O endividamento público do Paraguai atingiu US$ 21,947 bilhões no primeiro semestre de 2026, com 83,5% desse valor concentrado em obrigações externas. Segundo dados do Ministério da Economia e Finanças (MEF), a dívida da Administração Central chegou a US$ 19,222 bilhões, representando 30,1% do Produto Interno Bruto (PIB).
Desde 2024, o saldo da dívida pública cresceu 21,4%, impulsionado tanto pelo aumento das obrigações externas quanto internas. Enquanto a dívida externa subiu 16,6% no período, a interna avançou 53,1%, refletindo a estratégia de desdolarização iniciada em 2023. Ainda assim, 73% da dívida da Administração Central permanece denominada em dólares, principalmente por empréstimos com organismos multilaterais e emissões soberanas.

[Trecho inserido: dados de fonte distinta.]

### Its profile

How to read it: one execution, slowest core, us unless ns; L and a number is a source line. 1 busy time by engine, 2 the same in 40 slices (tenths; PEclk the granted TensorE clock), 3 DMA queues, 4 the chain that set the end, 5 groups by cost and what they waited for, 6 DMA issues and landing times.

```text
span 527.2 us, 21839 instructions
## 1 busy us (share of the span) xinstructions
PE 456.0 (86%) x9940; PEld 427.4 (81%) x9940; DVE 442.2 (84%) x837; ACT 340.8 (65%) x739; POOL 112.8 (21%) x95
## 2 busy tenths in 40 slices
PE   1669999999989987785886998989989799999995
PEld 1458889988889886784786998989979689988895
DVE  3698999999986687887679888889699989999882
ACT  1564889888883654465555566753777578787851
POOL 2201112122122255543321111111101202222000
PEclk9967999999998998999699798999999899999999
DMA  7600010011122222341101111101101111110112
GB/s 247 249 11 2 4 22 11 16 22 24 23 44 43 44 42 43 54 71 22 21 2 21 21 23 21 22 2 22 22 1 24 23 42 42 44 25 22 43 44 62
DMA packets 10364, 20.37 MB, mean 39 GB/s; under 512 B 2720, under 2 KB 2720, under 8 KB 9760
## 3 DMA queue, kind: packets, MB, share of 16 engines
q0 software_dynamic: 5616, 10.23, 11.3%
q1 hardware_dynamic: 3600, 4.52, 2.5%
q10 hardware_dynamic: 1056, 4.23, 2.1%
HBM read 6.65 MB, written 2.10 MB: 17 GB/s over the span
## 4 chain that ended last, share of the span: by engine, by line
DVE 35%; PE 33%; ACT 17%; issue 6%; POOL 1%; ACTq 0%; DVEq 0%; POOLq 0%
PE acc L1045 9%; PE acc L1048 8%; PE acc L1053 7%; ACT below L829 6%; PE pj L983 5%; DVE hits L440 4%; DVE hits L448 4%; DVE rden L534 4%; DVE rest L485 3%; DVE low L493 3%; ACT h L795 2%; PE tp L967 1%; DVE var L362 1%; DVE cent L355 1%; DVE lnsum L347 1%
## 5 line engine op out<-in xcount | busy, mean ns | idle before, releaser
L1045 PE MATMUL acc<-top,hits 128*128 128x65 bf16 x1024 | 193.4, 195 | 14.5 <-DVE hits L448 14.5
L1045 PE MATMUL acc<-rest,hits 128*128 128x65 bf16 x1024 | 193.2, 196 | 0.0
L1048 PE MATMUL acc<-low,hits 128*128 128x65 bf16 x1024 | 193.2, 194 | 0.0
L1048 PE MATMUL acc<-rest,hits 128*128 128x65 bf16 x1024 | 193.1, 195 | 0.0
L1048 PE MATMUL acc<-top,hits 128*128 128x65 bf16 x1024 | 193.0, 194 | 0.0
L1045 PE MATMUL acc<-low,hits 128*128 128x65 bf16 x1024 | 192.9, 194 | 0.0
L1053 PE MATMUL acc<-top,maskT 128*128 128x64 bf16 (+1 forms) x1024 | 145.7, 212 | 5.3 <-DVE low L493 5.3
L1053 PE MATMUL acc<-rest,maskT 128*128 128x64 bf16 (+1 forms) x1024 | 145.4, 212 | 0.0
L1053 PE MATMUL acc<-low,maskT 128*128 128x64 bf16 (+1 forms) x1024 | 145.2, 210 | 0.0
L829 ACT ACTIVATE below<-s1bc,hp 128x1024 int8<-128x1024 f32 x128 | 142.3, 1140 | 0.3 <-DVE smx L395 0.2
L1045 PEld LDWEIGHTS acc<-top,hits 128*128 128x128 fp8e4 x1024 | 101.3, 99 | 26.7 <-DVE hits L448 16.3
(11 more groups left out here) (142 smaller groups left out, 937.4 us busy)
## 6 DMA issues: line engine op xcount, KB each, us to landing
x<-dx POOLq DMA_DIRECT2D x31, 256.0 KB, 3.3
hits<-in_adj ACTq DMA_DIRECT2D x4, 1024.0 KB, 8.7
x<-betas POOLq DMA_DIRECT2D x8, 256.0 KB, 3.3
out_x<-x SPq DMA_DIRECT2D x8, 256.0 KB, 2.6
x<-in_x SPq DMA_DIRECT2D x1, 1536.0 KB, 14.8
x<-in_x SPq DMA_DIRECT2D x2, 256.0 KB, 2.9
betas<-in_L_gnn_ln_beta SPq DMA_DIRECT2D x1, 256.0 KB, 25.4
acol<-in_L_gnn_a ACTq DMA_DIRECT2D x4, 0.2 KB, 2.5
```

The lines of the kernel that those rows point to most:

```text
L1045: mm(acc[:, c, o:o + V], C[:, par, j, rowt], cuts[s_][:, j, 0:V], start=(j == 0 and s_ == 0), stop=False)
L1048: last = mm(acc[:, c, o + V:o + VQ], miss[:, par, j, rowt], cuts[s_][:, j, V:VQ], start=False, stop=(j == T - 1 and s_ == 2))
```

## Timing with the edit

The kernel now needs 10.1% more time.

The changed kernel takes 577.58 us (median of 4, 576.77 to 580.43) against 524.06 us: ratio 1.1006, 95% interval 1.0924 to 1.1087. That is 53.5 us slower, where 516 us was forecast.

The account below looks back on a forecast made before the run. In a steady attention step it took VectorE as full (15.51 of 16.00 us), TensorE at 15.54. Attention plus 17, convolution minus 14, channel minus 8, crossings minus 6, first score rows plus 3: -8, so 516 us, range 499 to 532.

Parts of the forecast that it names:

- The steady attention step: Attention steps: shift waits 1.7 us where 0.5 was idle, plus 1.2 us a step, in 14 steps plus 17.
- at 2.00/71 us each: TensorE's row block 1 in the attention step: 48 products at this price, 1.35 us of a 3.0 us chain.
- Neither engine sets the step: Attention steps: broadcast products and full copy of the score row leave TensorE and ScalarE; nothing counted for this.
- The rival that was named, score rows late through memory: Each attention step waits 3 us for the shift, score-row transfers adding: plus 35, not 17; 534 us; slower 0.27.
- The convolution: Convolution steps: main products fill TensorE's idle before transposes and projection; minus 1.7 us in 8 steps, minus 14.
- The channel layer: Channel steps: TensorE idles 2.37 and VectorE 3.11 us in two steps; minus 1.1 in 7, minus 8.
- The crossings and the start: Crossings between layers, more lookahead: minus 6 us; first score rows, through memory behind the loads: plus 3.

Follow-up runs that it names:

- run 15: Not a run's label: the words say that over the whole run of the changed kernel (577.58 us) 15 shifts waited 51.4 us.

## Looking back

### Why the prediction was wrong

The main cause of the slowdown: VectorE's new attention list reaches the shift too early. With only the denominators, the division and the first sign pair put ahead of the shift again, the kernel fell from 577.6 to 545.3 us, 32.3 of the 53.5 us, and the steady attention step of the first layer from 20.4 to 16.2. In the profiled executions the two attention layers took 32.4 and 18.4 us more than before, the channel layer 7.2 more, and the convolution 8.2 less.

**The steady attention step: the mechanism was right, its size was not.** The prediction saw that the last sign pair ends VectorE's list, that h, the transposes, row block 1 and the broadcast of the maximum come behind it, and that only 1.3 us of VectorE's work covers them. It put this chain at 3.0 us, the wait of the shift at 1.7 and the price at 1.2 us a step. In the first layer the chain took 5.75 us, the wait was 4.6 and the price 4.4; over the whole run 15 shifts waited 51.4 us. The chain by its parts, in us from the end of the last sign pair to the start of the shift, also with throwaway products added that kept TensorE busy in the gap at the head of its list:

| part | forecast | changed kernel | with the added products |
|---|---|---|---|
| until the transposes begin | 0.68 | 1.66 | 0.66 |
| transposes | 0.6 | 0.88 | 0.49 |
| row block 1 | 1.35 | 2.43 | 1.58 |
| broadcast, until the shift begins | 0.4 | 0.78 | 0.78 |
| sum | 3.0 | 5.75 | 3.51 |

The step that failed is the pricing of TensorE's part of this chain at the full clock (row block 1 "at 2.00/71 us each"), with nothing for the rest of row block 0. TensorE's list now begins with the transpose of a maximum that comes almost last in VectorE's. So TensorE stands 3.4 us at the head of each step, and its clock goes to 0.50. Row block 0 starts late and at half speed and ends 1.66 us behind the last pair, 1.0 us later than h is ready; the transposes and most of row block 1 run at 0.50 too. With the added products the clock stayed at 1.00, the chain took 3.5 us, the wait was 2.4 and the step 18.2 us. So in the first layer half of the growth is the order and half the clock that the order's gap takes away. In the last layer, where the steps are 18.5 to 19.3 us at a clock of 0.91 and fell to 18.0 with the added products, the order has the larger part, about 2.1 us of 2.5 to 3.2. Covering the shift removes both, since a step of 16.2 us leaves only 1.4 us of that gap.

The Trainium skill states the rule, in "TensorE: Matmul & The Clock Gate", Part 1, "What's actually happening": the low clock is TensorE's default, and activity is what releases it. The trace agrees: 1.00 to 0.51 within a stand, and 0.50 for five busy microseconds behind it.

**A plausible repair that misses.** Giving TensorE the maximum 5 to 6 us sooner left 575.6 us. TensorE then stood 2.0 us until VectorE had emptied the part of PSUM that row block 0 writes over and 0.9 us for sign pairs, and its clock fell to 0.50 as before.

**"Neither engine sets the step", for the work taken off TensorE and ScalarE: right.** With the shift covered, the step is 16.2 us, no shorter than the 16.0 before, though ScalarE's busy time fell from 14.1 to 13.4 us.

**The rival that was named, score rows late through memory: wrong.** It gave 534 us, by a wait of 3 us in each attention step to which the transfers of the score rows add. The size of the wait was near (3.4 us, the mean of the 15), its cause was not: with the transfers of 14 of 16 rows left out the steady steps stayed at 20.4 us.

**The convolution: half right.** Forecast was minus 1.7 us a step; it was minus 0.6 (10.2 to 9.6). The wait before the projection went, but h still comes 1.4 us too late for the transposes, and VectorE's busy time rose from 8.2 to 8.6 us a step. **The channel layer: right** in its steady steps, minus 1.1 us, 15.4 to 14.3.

No mercado financeiro, os créditos em dólar também registraram expansão acelerada. No primeiro semestre, a carteira de empréstimos em moeda estrangeira cresceu ao dobro do ritmo dos financiamentos em guaranis, segundo análise de dados do setor. O movimento é liderado por setores exportadores, como agropecuária e comércio exterior, que buscam reduzir o risco cambial ao alinhar a moeda de seus recebíveis com a das dívidas.

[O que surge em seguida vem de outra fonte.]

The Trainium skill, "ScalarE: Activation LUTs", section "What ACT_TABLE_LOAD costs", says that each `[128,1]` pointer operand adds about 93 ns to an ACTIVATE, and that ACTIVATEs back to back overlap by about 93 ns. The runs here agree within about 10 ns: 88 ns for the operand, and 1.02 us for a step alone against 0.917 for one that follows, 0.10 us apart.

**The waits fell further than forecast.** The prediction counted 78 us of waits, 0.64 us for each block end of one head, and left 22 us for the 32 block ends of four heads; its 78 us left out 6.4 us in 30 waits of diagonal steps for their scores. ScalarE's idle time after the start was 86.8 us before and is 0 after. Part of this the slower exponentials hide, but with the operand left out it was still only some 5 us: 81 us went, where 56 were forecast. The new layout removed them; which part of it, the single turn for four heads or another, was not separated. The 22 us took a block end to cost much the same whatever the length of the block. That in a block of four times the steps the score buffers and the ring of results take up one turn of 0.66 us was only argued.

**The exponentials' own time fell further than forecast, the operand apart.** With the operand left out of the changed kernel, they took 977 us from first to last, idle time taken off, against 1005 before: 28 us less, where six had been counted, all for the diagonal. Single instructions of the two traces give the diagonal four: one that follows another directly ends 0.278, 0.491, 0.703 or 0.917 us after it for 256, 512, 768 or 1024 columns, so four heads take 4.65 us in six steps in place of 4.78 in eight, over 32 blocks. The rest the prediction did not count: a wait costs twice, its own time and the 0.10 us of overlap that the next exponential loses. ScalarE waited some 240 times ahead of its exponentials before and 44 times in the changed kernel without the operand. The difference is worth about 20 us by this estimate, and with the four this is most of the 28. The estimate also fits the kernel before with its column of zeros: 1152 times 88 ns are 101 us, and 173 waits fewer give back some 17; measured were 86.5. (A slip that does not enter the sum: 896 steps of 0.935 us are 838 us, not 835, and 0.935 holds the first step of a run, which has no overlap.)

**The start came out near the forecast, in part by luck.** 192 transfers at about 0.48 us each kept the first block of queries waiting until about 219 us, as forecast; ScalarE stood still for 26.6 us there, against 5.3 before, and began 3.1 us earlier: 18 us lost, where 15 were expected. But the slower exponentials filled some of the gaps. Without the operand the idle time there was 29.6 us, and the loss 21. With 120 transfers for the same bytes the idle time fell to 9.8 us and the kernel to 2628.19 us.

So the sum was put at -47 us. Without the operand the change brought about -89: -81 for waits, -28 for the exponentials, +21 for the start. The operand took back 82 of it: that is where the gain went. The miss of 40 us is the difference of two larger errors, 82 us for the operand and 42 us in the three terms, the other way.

Em contrapartida, os empréstimos em guaranis seguem impulsionados pelo consumo interno, habitação e serviços, refletindo a demanda de famílias e empresas voltadas ao mercado local. Especialistas alertam, porém, que o endividamento em dólar exige cautela para quem não tem receitas na mesma moeda, devido ao risco de desvalorização do guaranis.

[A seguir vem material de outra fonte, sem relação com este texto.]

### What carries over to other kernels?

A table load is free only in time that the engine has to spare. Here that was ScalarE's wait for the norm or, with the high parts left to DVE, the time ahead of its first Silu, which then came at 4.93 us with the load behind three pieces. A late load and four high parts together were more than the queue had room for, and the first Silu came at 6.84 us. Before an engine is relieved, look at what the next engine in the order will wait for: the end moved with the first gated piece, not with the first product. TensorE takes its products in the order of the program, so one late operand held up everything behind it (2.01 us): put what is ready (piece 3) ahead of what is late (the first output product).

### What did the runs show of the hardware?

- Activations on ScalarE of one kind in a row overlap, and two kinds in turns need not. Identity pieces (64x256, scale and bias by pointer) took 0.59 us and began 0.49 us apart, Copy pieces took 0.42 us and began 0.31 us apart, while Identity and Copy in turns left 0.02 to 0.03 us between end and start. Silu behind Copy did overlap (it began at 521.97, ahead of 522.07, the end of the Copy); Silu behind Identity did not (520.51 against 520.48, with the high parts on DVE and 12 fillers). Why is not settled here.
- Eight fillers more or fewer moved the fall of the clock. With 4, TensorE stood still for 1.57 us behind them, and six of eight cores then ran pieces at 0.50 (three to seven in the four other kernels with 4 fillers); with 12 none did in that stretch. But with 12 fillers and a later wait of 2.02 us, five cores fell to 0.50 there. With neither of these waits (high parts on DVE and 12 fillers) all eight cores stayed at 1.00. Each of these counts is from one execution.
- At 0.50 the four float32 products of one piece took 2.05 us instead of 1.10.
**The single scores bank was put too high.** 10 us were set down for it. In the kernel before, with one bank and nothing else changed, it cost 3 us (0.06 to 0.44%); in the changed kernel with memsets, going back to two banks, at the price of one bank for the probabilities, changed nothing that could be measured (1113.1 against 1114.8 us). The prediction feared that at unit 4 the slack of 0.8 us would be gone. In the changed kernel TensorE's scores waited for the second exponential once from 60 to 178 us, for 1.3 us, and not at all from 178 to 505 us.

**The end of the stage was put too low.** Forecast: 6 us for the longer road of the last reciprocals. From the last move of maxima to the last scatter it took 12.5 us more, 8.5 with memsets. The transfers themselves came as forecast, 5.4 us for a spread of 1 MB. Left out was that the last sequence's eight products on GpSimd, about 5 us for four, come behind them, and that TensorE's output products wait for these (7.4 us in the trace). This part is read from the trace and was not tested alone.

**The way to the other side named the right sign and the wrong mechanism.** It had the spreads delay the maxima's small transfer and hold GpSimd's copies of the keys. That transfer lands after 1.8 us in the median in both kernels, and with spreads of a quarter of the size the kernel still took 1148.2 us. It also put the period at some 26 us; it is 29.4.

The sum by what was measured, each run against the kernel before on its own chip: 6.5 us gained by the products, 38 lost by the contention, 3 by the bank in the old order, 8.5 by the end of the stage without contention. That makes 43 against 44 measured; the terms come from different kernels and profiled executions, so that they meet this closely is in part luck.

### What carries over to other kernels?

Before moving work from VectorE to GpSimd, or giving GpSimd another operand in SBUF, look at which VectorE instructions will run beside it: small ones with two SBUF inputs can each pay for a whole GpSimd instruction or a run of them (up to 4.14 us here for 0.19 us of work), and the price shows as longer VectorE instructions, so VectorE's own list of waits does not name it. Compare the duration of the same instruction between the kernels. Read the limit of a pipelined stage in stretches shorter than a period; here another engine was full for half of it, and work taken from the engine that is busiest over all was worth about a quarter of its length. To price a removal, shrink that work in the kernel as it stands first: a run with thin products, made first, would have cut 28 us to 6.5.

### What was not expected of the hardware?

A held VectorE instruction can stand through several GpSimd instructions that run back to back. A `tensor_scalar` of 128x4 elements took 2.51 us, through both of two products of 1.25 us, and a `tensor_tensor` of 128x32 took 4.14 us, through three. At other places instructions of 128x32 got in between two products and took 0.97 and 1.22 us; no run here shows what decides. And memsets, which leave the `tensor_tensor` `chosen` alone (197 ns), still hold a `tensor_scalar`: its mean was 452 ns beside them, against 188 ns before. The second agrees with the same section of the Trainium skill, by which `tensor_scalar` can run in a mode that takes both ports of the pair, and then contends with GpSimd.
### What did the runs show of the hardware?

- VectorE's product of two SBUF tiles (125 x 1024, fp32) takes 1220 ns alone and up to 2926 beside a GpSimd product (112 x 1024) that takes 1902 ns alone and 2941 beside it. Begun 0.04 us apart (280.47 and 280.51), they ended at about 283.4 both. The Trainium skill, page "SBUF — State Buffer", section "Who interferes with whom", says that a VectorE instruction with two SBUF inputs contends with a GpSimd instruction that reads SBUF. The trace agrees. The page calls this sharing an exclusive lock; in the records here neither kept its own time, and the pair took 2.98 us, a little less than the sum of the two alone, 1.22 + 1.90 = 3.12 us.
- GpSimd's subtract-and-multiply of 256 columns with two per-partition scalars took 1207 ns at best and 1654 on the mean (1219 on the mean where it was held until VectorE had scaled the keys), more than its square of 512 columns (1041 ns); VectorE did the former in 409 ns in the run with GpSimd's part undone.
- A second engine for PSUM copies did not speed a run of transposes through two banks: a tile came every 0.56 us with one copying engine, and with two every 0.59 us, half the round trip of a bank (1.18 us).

A estabilidade relativa do câmbio no primeiro semestre favoreceu a tomada de crédito em dólar, mas a volatilidade internacional ou mudanças nas condições financeiras globais podem reverter essa tendência. Enquanto isso, o sistema bancário mantém liquidez para financiar tanto o setor exportador quanto o mercado interno, adaptando suas estratégias à moeda de cada segmento.